Lance Gant, Assistant Fire Chief and Emergency Management Coordinator for Lucas Fire-Rescue felt that they needed additional assistance in finding the missing woman. He contacted the fire chief and city manager who approved Gant’s idea to call in a unique ministry that works to bring home the lost and missing; Lone Star Search and Rescue, a K-9 search and rescue team.

By the time LSSAR reported on scene at noon May 17, Ms. Leigh had been missing for 24 hours and the prospect of finding her alive was grim. Aside from bringing various types of equipment to aid the search, the team brought three different K-9 teams and volunteers from the Texas State Guard.

“We were able to coordinate their efforts with our own as well as with Collin County Sheriff’s Office, who was lead in this incident, were providing,” Gant said. “We were able to combine their members with ours for coordinated search teams. This allowed better communication between our agencies along with knowledge of the area during search.”
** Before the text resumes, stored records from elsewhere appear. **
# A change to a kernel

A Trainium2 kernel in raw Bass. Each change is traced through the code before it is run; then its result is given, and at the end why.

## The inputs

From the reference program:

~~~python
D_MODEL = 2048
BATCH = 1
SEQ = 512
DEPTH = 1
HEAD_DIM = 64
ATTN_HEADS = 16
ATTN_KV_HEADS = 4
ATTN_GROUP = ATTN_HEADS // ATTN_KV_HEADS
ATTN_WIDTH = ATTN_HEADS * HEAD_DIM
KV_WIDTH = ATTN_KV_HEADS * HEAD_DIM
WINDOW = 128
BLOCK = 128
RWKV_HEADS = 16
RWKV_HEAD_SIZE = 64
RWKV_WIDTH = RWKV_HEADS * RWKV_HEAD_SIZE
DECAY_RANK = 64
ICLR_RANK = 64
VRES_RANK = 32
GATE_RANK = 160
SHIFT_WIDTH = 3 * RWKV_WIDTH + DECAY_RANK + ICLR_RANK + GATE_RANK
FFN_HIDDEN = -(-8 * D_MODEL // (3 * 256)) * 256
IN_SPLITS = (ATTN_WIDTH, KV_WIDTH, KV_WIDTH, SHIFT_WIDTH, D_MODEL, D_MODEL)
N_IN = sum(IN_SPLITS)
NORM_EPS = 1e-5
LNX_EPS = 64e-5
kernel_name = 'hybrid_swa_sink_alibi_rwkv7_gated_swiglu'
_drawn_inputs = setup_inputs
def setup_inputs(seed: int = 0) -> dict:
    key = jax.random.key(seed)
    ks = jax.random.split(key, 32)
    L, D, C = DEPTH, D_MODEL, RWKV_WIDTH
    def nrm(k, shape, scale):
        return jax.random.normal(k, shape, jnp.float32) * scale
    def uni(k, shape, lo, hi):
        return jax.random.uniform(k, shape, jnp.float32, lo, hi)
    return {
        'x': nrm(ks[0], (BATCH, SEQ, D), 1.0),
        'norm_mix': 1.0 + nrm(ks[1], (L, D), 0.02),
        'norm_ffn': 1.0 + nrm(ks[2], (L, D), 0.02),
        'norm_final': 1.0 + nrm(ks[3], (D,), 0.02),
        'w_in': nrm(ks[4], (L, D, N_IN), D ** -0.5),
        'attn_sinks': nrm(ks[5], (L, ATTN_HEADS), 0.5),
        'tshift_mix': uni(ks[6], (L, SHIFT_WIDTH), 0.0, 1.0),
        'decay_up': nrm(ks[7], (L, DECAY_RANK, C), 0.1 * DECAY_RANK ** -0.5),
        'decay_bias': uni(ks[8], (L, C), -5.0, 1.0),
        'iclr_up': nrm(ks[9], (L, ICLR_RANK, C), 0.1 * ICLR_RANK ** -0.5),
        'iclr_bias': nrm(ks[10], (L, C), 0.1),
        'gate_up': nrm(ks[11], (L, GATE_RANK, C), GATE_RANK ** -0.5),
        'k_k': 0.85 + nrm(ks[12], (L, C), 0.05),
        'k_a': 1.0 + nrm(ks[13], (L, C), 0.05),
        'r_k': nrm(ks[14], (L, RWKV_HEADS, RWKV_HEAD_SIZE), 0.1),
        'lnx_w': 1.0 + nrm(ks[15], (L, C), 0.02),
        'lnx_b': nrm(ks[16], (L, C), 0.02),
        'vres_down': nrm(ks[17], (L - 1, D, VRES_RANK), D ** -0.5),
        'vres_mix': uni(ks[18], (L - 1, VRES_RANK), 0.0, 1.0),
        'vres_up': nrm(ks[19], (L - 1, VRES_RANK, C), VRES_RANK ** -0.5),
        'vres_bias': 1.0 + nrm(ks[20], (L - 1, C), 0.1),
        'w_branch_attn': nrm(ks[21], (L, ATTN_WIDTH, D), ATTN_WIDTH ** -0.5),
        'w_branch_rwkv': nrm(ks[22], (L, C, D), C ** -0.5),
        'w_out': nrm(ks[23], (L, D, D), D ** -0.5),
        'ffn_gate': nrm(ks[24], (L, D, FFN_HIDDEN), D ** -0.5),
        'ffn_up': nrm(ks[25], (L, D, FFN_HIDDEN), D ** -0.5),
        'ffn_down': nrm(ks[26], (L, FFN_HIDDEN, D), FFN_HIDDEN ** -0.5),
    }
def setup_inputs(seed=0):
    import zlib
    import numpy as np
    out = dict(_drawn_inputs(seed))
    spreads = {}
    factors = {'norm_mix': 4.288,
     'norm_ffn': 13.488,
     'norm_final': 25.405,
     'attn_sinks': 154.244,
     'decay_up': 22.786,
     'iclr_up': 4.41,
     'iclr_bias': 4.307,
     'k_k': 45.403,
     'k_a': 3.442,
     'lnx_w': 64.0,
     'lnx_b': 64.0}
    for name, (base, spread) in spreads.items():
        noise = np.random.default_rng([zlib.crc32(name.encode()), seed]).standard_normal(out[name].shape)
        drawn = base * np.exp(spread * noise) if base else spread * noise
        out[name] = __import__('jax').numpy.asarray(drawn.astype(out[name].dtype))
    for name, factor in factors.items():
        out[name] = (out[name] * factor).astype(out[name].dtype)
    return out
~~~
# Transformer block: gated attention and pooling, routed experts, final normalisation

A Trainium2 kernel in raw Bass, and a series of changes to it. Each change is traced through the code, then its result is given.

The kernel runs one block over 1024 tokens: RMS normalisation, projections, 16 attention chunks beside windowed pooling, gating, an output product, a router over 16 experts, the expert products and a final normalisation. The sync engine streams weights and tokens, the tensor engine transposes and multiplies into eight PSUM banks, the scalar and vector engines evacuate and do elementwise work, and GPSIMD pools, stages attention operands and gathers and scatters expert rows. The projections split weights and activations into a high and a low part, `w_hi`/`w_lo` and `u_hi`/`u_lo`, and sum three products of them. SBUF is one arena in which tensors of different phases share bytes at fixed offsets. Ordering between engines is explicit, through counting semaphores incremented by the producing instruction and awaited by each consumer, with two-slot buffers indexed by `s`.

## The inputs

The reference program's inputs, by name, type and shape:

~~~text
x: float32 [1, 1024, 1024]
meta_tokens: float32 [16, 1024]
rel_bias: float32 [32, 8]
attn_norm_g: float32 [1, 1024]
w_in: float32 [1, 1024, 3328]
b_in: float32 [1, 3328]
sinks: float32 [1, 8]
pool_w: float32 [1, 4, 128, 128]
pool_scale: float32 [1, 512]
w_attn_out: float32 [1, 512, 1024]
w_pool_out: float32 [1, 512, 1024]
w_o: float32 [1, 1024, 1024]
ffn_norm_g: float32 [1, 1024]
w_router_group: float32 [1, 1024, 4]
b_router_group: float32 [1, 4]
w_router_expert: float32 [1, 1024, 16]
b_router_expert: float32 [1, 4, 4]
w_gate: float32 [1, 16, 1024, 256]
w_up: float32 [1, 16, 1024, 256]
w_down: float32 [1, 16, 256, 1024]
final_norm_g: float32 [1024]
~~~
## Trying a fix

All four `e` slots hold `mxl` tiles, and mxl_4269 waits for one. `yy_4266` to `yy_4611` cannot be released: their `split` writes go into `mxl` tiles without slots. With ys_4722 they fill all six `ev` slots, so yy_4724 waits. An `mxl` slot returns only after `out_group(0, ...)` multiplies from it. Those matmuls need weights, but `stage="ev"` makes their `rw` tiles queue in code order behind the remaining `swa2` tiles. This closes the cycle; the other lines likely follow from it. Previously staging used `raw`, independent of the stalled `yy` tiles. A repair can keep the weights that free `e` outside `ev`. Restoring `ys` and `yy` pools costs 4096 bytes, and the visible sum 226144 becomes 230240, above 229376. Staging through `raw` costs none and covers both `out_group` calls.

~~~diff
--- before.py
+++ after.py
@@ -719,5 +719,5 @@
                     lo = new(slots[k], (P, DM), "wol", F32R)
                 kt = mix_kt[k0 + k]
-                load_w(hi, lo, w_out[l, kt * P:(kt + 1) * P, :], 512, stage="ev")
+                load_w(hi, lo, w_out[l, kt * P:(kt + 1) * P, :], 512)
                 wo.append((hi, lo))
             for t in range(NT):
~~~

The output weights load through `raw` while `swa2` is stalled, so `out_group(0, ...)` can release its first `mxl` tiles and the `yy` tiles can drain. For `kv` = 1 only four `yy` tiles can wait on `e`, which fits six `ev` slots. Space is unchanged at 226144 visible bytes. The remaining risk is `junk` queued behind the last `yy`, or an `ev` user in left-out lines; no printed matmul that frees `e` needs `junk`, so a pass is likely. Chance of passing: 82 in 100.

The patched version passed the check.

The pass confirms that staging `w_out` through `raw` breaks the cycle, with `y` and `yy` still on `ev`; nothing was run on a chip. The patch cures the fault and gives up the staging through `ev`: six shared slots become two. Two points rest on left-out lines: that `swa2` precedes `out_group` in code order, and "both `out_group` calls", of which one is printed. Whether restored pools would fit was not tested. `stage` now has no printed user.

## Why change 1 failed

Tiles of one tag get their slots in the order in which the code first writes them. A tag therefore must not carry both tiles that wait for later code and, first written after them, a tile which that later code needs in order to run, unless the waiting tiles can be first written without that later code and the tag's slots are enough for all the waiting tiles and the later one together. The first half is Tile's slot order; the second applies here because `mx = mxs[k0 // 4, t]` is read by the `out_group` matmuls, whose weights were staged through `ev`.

The dogs repeatedly circled a pond on a neighbor’s property and Collin County divers were called out to search the pond. After it was cleared, they continued the search. “Once they put the dogs on a specific scent it’s almost like the dog gets a picture in their mind – and they completely focus,” reported Michele Benjamin, K-9 Unit Captain. Hours later, when the search resumed, Michele said the scent kept breaking up once the dogs got to Lucas Road due to the heavy traffic.
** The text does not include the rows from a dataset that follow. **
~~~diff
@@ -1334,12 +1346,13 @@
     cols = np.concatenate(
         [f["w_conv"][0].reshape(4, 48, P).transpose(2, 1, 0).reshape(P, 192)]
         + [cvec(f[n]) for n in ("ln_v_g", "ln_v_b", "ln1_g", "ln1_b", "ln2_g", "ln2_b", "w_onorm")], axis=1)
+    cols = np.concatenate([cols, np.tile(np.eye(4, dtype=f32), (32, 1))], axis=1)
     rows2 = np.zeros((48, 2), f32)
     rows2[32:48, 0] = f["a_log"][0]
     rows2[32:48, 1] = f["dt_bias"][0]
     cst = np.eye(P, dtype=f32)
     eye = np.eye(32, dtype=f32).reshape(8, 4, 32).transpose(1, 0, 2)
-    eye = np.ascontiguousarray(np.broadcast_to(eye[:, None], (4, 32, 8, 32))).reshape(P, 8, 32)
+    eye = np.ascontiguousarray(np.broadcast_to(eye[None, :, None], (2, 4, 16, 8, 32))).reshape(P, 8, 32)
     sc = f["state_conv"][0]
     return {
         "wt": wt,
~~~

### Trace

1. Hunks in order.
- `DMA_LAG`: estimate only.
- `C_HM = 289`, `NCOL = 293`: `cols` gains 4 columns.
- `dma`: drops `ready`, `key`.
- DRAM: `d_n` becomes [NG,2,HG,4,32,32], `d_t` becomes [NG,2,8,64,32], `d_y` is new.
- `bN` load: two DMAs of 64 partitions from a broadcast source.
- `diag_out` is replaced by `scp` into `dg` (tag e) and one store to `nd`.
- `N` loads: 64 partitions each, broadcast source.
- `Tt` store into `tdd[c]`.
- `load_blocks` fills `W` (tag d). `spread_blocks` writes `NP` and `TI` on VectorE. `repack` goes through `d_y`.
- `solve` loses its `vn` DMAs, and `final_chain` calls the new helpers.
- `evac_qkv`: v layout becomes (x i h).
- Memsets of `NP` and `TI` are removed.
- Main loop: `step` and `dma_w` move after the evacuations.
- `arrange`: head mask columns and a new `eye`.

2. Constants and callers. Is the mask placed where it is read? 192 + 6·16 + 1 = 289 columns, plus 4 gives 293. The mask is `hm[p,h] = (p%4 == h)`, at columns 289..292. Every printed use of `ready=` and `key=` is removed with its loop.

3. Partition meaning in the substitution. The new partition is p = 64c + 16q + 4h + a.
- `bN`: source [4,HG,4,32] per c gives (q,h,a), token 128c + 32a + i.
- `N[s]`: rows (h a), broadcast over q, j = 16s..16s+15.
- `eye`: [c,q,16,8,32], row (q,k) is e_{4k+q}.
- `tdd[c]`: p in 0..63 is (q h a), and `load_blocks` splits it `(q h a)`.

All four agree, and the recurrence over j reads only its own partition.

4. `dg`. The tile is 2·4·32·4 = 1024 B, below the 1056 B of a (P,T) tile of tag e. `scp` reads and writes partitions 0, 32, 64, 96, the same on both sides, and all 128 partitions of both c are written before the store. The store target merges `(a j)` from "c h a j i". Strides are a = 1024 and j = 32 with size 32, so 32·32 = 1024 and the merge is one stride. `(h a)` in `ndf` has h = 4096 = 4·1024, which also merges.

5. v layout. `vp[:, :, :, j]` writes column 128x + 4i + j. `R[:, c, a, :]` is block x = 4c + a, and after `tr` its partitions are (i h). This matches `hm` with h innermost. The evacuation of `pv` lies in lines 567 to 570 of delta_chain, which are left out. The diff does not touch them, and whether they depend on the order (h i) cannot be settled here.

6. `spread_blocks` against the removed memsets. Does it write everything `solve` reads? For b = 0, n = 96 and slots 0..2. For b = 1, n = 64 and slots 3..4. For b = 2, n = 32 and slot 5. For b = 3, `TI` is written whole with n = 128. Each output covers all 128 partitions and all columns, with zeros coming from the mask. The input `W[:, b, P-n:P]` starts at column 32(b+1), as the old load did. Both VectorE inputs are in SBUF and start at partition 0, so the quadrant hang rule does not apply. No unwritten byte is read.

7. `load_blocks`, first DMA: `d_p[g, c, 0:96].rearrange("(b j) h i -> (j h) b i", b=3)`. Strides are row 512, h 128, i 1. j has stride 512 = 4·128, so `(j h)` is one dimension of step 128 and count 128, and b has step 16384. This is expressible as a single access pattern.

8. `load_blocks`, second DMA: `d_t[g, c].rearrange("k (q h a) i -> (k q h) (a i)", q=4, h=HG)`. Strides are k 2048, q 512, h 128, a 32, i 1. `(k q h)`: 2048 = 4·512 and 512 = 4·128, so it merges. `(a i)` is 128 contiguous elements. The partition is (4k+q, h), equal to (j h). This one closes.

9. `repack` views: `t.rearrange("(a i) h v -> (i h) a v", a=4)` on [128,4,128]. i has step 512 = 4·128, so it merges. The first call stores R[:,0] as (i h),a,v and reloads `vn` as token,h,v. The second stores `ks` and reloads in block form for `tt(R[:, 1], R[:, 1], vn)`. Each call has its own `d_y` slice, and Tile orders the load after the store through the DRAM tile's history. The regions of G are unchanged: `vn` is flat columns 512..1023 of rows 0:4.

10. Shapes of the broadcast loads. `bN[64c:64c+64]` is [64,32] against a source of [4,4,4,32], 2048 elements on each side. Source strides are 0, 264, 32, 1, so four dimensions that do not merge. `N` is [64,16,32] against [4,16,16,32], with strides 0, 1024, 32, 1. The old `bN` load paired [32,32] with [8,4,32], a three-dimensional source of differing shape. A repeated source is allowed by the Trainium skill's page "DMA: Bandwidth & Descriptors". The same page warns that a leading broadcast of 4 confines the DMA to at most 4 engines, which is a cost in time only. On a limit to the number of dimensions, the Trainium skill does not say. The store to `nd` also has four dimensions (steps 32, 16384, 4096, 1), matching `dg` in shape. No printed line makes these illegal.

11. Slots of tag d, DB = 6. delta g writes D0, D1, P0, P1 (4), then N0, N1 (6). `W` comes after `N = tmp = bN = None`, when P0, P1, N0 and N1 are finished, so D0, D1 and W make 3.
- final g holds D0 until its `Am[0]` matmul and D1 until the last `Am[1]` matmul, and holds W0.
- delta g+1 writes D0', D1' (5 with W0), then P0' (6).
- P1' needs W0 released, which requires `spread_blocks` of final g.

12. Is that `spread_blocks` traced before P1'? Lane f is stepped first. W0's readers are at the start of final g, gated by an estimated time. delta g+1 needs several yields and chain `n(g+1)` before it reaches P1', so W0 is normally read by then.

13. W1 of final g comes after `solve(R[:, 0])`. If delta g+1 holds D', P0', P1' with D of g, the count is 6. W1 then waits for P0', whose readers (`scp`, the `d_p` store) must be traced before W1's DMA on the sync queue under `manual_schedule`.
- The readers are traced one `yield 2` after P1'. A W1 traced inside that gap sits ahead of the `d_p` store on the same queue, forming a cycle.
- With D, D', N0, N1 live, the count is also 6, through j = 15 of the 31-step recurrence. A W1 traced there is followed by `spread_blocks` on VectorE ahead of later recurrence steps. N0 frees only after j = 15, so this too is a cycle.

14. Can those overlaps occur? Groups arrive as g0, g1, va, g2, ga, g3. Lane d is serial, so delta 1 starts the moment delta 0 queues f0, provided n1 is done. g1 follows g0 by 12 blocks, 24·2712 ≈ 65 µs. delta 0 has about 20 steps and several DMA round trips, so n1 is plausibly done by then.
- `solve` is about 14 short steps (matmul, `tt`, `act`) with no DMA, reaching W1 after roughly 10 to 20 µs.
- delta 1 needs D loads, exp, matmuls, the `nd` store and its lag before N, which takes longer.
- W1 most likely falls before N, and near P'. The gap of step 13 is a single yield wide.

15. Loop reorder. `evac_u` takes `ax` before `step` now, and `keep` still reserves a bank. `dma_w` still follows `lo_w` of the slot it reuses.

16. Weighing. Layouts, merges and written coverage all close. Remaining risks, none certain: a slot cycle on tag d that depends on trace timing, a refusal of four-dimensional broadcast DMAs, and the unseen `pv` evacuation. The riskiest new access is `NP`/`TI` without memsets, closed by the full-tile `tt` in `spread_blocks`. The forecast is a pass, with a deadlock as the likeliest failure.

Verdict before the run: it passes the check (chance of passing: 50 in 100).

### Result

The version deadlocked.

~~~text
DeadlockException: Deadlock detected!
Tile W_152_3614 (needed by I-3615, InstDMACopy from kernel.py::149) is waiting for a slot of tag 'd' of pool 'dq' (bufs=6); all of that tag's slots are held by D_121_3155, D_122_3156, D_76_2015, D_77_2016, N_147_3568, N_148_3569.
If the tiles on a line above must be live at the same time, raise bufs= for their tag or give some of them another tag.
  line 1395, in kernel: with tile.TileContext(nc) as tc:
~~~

“In cases like this, even though the scent was broken, it’s not gone forever,” Michele said.

The second search began in the evening hours once the dogs were relocated to the other side of the road.

Kenny Howell and Kevin Baker were flankers working that night with Team Rocky.  A flanker is responsible for communication, navigation and first aid.
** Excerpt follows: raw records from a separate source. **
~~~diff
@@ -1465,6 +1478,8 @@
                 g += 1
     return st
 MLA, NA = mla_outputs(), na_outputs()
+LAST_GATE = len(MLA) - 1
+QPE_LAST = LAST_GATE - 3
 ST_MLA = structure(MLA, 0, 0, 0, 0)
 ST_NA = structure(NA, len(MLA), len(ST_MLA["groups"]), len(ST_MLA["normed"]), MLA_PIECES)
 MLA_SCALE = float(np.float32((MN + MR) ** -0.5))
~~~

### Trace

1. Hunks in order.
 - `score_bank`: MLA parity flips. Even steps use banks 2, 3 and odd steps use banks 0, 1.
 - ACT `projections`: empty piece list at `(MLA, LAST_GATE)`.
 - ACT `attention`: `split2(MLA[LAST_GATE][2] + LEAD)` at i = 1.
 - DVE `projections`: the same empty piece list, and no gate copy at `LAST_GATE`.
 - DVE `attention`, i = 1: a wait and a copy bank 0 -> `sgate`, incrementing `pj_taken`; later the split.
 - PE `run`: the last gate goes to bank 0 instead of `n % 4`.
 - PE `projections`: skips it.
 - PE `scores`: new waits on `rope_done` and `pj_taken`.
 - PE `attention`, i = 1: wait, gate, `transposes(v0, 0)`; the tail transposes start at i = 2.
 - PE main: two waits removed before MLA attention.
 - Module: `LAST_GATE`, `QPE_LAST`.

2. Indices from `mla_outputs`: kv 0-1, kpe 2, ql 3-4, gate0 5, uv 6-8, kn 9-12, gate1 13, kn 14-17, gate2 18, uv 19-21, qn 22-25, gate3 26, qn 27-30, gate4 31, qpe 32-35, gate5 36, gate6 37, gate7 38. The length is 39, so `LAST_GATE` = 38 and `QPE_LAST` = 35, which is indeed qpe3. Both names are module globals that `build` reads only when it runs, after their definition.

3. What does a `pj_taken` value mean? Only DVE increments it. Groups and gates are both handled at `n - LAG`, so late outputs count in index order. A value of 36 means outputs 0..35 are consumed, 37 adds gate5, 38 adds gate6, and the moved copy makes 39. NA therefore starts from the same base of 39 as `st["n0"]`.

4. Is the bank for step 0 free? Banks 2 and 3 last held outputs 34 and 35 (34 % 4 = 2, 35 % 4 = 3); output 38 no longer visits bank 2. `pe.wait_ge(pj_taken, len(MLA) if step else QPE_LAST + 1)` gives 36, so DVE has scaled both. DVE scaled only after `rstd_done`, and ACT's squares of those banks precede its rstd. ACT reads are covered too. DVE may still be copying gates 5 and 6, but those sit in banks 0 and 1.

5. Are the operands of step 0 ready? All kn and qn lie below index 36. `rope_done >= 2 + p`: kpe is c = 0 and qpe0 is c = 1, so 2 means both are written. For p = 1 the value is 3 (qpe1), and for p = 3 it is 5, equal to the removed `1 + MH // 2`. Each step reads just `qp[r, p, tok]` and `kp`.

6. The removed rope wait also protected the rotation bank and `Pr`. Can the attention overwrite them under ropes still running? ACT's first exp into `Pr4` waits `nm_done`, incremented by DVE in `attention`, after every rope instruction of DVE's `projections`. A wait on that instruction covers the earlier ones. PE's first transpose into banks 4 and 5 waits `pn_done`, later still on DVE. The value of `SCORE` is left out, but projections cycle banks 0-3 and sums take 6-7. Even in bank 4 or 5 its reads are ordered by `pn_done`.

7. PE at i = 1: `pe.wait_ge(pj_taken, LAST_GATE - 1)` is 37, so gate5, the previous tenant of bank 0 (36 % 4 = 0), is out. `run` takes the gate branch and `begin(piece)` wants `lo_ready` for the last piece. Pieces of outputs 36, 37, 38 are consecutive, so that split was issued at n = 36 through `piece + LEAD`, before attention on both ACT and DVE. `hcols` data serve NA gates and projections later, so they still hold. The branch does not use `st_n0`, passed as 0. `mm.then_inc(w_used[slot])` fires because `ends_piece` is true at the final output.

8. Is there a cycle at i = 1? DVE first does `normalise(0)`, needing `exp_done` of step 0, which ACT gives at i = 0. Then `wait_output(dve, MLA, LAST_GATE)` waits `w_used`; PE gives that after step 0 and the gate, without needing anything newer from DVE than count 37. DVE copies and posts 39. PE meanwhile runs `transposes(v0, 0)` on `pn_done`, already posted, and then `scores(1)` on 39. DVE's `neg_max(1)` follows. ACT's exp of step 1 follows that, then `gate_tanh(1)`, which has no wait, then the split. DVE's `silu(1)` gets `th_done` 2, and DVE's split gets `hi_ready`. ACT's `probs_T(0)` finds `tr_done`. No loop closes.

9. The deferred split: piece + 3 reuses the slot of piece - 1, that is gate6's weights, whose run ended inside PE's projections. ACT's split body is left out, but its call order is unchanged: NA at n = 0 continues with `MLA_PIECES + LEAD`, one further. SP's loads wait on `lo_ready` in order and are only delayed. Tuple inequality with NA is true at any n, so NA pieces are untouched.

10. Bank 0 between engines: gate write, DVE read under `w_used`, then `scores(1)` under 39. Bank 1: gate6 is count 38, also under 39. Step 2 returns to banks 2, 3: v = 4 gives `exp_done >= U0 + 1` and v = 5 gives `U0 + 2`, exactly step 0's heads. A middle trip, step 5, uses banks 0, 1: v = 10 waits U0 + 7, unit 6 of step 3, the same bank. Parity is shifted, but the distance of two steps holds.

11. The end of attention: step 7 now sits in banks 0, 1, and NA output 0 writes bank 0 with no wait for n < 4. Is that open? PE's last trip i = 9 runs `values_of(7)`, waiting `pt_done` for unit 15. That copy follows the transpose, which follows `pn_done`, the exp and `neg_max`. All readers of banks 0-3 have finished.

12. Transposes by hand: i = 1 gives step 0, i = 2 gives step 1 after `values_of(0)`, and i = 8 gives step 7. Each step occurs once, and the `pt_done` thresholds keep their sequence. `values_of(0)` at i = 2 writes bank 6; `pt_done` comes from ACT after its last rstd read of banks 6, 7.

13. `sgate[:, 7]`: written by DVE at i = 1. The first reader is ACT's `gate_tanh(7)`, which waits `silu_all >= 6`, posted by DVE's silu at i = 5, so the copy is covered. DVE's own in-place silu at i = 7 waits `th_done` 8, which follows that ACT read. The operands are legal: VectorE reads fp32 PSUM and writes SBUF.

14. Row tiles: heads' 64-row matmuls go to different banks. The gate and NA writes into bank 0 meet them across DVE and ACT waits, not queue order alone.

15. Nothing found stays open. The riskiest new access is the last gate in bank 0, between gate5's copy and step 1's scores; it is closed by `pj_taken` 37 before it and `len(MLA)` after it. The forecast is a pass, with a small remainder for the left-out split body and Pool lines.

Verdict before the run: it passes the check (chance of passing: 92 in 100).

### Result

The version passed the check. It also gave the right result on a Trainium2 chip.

It only took 30 minutes for Rocky to pick up the victim’s scent and Baker spotted Ms. Leigh in the creek bed. She was tired and unable to call out for help. It was 8 p.m. It had been 30 hours since she was reported missing.

“I guess she (Ms. Leigh) had gotten hot and thirsty. She was in water (about 1 foot) and was resting her head on the side of the embankment,” Michele said.

Once a victim is found, Michele said this is when the calling agency (agency in charge of the search) would come in and take over, but due to the fact that the victim was in danger, the team couldn’t leave her where she was.

Team members crawled down to where Ms. Leigh was and pulled her up on the embankment. They were able to stabilize her and get her out.  Later that night a terrible rainstorm came through. If the victim had remained in the creek bed, the outcome would most likely have been very different.

Lucas FD had never had a missing person report before. After the incident, the fire department asked LSSAR to come in and train their firefighters on what to do with a missing person case and how to work as a team.

“Lone Star Search & Rescue did an outstanding job in this incident,” Gant said. “Following the first phone call, they responded with the necessary equipment and vehicles to begin coordinating and helping with the search efforts, along with the search dogs (K-9 Units). Those dogs are absolutely amazing.”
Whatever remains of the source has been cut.